Things worth remembering

  • Newton was astonished and distressed to prove there are no machines, that interaction occurs without contact, calling it 'totally absurd.'
  • Chomsky says science changed its goals after Newton, abandoning the search for an intelligible world and only seeking intelligible theories.
  • Descartes noted an infant shown a triangle sees a perfect triangle, not the imperfect figure actually drawn.
  • On a tachistoscope, people shown sequential lights perceive a single rigid object in motion rather than what is actually there.

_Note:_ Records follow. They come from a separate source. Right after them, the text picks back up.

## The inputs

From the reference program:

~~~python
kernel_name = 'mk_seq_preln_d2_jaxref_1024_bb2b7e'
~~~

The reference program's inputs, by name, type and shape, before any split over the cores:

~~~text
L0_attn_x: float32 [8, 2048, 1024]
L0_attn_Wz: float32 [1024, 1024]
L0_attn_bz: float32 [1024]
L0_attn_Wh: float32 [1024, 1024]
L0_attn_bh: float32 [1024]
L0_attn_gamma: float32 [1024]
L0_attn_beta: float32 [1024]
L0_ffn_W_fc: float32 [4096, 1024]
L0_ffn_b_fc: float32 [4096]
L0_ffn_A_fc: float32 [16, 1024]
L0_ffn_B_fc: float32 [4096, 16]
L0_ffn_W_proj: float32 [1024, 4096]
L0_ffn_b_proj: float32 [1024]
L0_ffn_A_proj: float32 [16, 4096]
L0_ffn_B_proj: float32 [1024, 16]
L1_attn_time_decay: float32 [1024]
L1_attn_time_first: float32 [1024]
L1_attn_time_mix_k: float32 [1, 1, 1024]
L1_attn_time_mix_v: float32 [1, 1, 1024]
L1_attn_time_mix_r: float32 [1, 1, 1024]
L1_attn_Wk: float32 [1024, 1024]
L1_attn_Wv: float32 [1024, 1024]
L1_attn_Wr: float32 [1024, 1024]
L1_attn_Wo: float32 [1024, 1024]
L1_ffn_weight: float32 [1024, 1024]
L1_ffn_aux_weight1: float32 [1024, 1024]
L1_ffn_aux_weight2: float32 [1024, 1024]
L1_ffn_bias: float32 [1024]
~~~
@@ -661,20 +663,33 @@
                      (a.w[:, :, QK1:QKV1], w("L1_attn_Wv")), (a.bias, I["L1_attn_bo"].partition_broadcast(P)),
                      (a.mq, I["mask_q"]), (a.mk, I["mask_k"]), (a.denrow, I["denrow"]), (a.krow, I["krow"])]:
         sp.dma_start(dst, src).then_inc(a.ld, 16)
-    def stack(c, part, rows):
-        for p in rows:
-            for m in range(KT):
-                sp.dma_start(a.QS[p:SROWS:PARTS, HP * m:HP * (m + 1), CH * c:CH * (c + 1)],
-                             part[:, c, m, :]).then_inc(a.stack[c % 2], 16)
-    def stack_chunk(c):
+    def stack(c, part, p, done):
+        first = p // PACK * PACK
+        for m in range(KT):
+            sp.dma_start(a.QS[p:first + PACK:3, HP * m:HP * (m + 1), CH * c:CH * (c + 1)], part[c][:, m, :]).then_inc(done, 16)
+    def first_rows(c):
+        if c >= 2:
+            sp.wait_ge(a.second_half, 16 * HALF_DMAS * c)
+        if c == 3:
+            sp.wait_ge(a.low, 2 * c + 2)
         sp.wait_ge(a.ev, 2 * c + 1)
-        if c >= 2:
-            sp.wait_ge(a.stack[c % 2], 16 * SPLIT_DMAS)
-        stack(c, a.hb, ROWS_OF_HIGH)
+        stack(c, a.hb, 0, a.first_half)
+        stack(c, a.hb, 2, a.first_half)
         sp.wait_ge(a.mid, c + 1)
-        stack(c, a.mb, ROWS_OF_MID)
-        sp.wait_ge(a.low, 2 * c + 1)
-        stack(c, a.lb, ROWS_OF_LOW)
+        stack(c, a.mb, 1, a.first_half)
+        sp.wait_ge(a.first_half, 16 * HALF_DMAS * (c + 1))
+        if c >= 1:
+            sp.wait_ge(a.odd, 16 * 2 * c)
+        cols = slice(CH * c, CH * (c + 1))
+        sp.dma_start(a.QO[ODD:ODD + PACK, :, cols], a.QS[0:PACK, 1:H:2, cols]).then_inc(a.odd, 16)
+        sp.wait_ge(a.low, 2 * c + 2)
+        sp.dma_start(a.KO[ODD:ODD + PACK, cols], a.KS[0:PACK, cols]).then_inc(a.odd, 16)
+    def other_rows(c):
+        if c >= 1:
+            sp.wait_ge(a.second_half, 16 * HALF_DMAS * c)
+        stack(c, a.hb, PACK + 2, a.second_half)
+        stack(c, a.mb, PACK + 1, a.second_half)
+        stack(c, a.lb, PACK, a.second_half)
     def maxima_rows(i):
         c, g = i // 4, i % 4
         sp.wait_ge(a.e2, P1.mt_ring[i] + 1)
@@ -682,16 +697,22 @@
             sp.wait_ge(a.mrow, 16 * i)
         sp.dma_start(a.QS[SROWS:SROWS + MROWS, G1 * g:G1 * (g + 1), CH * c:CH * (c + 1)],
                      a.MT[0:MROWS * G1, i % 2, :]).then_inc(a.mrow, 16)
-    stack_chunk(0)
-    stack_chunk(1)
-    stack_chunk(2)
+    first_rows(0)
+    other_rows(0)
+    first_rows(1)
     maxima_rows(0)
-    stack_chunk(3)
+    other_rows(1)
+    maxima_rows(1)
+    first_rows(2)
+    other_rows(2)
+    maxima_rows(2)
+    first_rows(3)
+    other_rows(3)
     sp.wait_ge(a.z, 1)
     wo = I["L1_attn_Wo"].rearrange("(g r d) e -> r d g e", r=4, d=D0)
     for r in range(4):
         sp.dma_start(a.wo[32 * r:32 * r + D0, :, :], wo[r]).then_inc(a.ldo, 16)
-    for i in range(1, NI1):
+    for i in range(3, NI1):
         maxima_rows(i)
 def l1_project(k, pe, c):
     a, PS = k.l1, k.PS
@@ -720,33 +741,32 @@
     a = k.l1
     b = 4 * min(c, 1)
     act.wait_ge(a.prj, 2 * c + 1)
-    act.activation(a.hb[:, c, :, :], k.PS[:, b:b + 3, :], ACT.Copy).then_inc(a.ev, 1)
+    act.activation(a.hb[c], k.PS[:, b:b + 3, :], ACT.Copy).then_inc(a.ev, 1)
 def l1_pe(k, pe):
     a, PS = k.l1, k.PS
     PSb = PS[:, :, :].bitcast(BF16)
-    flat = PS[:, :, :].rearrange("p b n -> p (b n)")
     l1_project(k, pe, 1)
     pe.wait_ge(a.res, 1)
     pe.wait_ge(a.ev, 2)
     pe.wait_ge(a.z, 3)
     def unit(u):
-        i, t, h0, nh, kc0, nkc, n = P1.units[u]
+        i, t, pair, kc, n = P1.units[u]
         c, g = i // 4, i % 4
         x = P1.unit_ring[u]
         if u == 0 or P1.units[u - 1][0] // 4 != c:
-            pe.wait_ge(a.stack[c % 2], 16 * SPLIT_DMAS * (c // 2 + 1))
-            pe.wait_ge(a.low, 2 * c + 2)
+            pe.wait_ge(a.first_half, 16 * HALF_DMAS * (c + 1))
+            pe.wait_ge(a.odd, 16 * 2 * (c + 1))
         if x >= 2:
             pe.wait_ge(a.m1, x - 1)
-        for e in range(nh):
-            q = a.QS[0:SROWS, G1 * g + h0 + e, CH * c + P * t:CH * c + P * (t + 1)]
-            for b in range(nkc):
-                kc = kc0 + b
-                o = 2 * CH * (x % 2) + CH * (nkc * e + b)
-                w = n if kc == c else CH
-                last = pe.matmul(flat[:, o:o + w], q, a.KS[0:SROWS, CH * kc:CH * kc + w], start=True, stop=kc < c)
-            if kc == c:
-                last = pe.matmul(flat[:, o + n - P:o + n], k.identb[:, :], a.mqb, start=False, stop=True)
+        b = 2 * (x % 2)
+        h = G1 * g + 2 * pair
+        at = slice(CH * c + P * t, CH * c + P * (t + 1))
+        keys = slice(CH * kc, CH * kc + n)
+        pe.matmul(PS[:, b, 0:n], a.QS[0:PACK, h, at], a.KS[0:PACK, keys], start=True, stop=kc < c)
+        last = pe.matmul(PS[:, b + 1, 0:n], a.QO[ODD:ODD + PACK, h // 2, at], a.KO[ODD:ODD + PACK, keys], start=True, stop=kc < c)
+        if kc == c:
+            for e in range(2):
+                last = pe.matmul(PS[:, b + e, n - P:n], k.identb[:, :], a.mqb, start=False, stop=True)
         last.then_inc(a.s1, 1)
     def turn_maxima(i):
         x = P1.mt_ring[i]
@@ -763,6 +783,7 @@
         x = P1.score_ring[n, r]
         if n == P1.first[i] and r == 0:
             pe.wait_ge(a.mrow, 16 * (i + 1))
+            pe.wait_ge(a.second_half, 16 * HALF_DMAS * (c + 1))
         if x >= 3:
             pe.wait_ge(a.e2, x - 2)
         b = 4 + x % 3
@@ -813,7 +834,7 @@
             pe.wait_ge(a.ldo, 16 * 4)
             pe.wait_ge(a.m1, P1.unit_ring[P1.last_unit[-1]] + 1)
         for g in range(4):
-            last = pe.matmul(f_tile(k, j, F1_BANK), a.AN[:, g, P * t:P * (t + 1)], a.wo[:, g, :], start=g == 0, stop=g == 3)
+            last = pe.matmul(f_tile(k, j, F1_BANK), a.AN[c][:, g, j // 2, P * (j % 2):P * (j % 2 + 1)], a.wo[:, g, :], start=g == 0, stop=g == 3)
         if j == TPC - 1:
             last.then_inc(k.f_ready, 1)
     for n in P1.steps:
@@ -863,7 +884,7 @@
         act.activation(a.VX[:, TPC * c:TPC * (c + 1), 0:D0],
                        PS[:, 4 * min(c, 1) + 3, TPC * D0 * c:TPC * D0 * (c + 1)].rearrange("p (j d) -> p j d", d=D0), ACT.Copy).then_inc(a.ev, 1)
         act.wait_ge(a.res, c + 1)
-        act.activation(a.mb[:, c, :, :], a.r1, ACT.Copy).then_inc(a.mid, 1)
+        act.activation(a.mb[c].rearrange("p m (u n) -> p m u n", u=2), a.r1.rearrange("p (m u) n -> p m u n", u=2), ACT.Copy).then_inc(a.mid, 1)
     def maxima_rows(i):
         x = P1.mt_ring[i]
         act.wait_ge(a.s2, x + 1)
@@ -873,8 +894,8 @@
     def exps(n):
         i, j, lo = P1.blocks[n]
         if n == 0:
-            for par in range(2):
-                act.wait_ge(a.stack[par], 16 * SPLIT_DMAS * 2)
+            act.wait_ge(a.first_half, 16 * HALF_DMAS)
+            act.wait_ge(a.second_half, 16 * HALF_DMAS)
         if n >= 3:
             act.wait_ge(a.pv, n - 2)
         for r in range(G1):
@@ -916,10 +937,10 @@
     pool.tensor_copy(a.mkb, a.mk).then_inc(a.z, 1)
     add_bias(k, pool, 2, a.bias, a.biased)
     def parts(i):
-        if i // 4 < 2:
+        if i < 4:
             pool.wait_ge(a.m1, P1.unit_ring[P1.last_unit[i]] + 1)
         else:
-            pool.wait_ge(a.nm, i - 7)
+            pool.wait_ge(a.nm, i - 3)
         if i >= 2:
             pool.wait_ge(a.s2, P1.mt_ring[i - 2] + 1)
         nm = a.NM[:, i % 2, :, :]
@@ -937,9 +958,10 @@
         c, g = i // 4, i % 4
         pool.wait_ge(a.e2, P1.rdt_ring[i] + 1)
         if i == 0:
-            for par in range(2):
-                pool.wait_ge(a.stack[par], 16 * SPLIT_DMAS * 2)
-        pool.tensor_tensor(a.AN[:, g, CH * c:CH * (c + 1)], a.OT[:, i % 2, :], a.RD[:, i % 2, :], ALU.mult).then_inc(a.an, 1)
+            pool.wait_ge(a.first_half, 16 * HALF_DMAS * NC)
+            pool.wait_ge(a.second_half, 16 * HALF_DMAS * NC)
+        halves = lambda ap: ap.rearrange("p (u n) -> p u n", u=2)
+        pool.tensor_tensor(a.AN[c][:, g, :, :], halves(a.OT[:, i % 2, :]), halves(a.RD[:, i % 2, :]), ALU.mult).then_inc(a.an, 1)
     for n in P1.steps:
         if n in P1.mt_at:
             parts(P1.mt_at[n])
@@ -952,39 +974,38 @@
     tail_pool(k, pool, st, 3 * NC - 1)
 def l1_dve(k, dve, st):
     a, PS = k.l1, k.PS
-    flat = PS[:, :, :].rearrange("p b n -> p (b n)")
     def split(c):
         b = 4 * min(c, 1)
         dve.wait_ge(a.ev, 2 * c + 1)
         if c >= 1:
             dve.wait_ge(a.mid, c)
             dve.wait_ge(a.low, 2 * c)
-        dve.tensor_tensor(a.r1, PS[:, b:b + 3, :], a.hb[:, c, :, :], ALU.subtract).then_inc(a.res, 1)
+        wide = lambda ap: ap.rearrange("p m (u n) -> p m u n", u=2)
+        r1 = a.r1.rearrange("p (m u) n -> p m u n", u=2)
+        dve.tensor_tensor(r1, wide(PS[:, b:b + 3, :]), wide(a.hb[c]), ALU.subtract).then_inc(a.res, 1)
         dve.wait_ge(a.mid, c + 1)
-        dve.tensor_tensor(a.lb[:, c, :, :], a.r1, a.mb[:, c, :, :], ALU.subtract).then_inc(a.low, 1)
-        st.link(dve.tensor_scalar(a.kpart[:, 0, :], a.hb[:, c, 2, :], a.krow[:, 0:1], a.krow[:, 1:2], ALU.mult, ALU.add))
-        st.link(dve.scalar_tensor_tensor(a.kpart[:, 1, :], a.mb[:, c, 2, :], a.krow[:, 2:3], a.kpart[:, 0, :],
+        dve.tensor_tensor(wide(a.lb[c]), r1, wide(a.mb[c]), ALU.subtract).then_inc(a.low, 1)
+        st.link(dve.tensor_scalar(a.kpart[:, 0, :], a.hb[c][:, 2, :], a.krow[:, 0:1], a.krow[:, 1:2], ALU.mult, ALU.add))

  • Chomsky compares a brain-computer interface like Neuralink to a book, an expansion of cognition known for thousands of years.
  • Chomsky argues market systems are not part of human nature but 'a particular fact of a moment of modern history.'
  • In the 1950s language was regarded almost entirely as an external object outside the mind.
  • Chomsky says the significance of your life is something you create through your own activities, with no general answer.